The pyGIMLi tutorial at Transform 2022
Instructors: Thomas Günther1, Carsten Rücker 2, Florian Wagner 3
1 Leibniz Institute for Applied Geophysics, Hannover, Germany
2 Berlin University of Technology, Department of Applied Geophysics, Berlin, Germany
3 RWTH Aachen University, Applied Geophysics and Geothermal Energy, Aachen, Germany
Info | |
---|---|
When | Tuesday, April 26 • 17:00 - 19:00 UTC (starts at 08.00 a.m. CET) |
Slack (Q&A) | Software Underground channel #t22-tue-pygimli |
Live stream | https://youtu.be/2Hu4gDnRzlU |
pyGIMLi documentation | https://www.pygimli.org/documentation.html |
pyGIMLi is an open-source library for modeling and inversion in geophysics. This tutorial is particularly suited for new users but adds up to last-years tutorial on Transform 2021 that was covering model building and synthetic modellings on the equation and application levels, and some standard inversion of synthetic and field data, plus how to use an own forward operator. This tutorial will add on to this and go into some more details about the underlying classes but will mainly focus on user-specific inversion:
- DataContainer, Mesh, matrix types, transformations, frameworks
- geostatistical regularization vs. classical smoothness types
- individual treatment of subsurface regions
- incorporation of prior knowledge
- different kinds of joint and coupled inversion
- induced polarization modelling and spectrally constrained inversion
- outlook and overview of other packages in the pyGIMLi ecosystem (BERT, COMET, SAEM, custEM)
Make sure you've done these things before the tutorial on Tuesday:
- Sign up for the Software Underground Slack
- Join the channel #t22-tue-pygimli channel. This is where all communication will happen and where we will answer any question about installation and the tutorial
- Install the pyGIMLi conda environment as described below.
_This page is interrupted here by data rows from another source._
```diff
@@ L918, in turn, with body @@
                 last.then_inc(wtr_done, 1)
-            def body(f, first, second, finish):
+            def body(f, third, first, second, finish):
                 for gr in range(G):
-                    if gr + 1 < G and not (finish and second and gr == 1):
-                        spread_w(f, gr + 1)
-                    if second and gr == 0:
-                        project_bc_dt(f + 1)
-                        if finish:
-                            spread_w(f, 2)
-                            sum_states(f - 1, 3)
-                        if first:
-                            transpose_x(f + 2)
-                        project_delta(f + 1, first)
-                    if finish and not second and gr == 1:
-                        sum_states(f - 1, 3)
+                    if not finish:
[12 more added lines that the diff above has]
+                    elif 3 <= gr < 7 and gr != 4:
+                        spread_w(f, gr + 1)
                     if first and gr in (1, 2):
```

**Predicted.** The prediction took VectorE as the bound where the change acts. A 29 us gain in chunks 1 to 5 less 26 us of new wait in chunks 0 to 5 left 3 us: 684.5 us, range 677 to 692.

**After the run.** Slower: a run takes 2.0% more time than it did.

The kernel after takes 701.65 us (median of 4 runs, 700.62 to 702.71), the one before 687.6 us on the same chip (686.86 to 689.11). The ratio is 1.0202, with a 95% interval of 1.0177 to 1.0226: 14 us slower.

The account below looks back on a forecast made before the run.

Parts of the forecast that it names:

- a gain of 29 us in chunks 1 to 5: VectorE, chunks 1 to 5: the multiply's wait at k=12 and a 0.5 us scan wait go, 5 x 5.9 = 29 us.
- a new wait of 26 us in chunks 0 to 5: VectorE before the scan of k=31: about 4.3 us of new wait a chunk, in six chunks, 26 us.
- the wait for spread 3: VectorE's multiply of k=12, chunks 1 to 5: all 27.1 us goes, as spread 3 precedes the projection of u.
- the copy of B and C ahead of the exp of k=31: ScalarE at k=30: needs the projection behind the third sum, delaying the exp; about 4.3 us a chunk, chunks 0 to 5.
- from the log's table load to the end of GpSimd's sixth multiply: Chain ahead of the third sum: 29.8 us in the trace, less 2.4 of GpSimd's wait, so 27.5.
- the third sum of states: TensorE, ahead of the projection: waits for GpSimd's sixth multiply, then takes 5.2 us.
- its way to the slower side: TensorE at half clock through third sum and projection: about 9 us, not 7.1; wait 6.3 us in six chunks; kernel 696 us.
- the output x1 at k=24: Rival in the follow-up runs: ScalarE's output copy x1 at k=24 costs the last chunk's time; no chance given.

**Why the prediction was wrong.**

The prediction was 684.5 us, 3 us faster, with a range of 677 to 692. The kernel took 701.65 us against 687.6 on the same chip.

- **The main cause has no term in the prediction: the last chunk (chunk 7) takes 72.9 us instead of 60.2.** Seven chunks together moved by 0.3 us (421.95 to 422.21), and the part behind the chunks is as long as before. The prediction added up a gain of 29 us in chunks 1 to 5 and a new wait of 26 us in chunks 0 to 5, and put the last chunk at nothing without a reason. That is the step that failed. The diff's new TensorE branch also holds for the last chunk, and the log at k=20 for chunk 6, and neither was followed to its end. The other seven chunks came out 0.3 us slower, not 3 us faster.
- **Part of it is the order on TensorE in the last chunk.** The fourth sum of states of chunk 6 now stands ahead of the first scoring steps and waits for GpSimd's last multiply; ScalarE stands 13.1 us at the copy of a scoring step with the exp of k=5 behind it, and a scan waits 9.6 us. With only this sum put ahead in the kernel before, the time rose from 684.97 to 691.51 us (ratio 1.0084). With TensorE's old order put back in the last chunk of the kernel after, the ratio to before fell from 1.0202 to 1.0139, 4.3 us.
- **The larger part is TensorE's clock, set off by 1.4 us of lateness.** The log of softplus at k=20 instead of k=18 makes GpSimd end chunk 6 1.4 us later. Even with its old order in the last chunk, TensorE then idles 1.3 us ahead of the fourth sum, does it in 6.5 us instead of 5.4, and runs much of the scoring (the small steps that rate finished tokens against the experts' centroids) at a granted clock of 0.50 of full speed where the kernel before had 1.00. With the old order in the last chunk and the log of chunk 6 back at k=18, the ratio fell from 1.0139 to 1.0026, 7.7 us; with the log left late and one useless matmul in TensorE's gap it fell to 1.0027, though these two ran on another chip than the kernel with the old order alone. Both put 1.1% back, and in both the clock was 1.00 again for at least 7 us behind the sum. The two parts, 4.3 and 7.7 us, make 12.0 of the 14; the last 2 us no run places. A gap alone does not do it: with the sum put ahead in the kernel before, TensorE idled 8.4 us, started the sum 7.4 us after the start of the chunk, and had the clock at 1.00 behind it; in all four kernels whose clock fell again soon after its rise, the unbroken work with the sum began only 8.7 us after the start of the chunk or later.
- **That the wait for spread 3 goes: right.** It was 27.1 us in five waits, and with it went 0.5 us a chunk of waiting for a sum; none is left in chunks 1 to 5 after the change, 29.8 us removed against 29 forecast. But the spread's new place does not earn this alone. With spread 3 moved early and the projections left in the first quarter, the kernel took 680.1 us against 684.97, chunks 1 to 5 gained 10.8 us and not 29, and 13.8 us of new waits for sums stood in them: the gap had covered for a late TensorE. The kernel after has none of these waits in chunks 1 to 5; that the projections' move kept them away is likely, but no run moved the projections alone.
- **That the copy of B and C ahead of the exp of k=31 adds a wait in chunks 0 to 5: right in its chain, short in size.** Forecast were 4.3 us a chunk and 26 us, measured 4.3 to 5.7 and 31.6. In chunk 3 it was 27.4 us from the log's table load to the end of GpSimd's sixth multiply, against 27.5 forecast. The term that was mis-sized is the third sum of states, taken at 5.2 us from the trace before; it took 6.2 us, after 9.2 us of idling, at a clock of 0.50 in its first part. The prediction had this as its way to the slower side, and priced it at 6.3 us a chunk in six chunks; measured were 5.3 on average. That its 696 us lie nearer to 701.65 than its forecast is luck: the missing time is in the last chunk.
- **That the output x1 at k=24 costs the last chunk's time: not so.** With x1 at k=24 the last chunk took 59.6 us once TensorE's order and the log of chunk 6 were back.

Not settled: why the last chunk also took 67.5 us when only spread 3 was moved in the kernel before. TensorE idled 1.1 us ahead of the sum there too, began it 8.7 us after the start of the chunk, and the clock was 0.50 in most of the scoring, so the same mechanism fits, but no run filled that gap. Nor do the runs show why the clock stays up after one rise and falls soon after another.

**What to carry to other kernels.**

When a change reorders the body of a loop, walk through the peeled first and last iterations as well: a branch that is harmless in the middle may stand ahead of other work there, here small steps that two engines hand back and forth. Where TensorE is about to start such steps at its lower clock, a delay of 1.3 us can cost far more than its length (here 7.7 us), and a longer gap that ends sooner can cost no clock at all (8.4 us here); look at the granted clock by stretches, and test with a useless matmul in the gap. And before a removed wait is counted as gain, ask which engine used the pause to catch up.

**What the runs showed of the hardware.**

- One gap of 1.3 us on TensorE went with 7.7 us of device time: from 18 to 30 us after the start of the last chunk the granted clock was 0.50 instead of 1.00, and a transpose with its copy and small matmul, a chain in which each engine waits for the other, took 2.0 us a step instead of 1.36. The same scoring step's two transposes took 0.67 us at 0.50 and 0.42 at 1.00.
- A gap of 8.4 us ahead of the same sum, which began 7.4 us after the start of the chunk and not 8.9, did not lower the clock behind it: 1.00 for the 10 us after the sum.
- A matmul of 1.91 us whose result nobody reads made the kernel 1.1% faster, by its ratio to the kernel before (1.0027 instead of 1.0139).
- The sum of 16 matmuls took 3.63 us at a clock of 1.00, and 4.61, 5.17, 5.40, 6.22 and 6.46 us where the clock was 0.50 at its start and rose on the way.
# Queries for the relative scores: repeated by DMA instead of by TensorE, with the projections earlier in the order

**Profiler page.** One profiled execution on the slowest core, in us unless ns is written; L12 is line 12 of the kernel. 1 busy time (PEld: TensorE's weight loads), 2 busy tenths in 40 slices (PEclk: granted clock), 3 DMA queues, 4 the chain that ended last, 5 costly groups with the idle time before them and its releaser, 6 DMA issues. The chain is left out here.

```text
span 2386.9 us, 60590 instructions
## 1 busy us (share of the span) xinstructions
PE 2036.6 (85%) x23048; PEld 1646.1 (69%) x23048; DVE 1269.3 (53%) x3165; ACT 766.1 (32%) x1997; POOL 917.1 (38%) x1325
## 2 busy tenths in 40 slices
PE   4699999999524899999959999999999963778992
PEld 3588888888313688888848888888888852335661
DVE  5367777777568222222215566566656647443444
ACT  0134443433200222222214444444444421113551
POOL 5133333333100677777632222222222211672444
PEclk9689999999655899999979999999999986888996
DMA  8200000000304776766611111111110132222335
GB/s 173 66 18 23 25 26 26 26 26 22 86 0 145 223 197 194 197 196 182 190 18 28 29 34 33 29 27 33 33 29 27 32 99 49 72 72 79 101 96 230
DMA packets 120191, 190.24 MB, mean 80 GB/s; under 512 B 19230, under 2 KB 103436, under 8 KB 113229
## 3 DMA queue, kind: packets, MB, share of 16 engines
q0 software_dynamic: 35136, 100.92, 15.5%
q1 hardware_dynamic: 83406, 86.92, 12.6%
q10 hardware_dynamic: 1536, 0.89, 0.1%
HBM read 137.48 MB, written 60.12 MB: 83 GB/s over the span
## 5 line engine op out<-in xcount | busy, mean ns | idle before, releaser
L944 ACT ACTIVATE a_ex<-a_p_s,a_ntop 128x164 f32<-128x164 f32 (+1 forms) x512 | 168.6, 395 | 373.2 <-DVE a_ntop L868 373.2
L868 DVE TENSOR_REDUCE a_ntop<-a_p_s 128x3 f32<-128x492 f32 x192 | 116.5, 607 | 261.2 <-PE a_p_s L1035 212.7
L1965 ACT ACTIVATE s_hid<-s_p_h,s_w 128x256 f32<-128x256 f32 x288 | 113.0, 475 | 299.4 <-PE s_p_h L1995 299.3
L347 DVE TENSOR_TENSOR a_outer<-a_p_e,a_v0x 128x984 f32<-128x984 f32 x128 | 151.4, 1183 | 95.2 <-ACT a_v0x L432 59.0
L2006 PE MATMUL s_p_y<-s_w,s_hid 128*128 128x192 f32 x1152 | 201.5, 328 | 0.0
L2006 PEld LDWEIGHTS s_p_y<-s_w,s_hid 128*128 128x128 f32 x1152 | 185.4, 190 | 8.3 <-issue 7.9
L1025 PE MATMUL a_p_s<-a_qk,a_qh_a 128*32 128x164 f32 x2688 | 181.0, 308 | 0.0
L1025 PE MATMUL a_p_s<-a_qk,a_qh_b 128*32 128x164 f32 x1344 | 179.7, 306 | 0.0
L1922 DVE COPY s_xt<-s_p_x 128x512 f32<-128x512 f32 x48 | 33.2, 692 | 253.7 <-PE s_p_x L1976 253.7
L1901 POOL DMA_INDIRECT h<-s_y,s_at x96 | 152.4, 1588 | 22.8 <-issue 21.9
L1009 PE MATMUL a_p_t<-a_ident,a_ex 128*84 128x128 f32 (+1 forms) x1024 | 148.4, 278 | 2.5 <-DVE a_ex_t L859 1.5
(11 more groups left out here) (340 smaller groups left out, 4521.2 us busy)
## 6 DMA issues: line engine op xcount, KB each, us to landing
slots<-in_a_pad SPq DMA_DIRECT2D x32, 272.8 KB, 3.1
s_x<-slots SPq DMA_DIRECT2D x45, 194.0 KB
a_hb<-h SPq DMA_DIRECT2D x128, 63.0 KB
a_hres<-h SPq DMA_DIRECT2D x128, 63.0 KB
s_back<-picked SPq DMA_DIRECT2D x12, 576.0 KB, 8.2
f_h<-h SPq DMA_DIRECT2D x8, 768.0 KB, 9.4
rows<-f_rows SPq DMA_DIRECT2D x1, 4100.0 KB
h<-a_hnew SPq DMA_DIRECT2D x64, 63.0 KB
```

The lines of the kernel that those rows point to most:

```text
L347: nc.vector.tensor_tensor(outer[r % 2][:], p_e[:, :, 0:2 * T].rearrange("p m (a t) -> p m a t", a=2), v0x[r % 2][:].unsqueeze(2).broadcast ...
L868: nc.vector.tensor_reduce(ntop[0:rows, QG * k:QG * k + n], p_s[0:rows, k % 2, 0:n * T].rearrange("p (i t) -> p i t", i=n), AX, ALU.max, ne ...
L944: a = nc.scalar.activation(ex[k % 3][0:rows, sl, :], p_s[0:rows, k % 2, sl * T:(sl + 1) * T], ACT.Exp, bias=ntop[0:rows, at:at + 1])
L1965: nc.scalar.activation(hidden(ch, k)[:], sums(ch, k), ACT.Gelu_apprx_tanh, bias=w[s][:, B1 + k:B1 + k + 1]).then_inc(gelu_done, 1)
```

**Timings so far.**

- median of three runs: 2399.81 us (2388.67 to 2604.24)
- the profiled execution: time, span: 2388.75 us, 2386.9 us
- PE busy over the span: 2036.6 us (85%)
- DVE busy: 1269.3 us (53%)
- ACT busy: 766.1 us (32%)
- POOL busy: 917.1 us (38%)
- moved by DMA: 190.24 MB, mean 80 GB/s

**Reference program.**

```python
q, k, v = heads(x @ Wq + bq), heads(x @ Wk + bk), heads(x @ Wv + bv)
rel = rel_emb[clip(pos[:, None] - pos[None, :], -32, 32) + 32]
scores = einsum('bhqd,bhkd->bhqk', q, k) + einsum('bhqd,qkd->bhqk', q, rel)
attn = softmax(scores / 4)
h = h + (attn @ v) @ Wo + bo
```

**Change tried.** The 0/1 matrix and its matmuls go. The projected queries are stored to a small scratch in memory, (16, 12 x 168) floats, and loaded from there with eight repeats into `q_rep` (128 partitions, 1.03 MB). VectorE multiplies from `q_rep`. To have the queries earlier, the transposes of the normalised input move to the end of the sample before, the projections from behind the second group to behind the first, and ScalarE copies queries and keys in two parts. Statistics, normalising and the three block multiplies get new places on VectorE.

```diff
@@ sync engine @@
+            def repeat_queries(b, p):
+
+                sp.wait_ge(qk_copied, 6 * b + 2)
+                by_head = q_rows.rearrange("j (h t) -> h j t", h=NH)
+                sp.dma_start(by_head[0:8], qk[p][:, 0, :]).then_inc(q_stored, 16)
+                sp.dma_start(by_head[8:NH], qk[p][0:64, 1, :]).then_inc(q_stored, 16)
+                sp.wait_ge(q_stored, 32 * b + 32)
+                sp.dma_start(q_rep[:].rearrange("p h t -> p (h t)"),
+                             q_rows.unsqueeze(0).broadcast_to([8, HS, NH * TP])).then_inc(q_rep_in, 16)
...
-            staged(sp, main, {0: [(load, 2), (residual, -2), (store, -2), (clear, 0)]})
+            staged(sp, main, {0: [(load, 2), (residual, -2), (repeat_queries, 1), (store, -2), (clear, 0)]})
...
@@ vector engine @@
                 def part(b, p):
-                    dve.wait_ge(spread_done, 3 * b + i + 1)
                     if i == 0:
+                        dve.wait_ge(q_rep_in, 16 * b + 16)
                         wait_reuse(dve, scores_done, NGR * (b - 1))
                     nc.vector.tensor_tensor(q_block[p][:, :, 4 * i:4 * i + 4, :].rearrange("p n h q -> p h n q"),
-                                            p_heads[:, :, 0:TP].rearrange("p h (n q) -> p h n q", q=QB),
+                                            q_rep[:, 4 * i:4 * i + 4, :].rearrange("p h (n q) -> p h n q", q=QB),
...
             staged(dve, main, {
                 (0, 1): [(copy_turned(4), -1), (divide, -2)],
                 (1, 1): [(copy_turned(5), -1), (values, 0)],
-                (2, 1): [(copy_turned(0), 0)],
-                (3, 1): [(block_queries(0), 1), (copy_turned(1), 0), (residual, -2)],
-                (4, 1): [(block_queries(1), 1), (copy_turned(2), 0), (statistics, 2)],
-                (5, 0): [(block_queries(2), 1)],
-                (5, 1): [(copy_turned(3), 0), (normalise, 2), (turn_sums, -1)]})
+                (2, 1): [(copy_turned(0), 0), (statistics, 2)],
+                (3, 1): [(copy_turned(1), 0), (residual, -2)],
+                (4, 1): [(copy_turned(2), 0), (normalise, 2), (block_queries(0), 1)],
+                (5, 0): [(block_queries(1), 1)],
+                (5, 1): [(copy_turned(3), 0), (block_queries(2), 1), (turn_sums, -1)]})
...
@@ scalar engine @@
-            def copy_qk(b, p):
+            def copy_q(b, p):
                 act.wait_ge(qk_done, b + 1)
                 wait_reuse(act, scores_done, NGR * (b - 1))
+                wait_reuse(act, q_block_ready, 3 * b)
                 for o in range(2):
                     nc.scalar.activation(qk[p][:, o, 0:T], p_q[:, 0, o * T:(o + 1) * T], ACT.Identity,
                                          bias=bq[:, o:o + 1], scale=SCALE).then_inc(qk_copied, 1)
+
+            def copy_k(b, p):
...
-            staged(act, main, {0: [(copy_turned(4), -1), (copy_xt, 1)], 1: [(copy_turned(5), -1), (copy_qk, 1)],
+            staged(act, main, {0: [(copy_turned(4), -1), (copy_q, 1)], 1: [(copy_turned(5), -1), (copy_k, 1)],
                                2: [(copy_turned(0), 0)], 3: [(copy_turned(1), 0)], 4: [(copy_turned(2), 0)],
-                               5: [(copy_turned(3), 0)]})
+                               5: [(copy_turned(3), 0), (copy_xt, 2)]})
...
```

If you are working on Mac or Linux and have worked with conda and have git installed, you can copy & paste these lines separately. For all others, we recommend to carefully read the descriptions of individual steps below.
git clone https://github.com/gimli-org/transform2022 cd transform2022 conda env create conda activate pg-transform2022 python -c "import pygimli; pygimli.test(show=False, onlydoctests=True)" jupyter lab
To start the tutorial setup, please follow the next steps:
There are a few things you'll need to follow the tutorial:
- A working Python installation (Anaconda or Miniconda). For details on how to install Anaconda, we refer to: https://docs.anaconda.com/anaconda/install/
- A modern web browser that works with JupyterLab or Jupyter Notebook (Internet explorer will not work)
- Intermediate experience in Python programming (Python, numpy, matplotlib, jupyter)
- Background on geophysical modeling and inversion
- Download the course material and unzip it a folder of your choice.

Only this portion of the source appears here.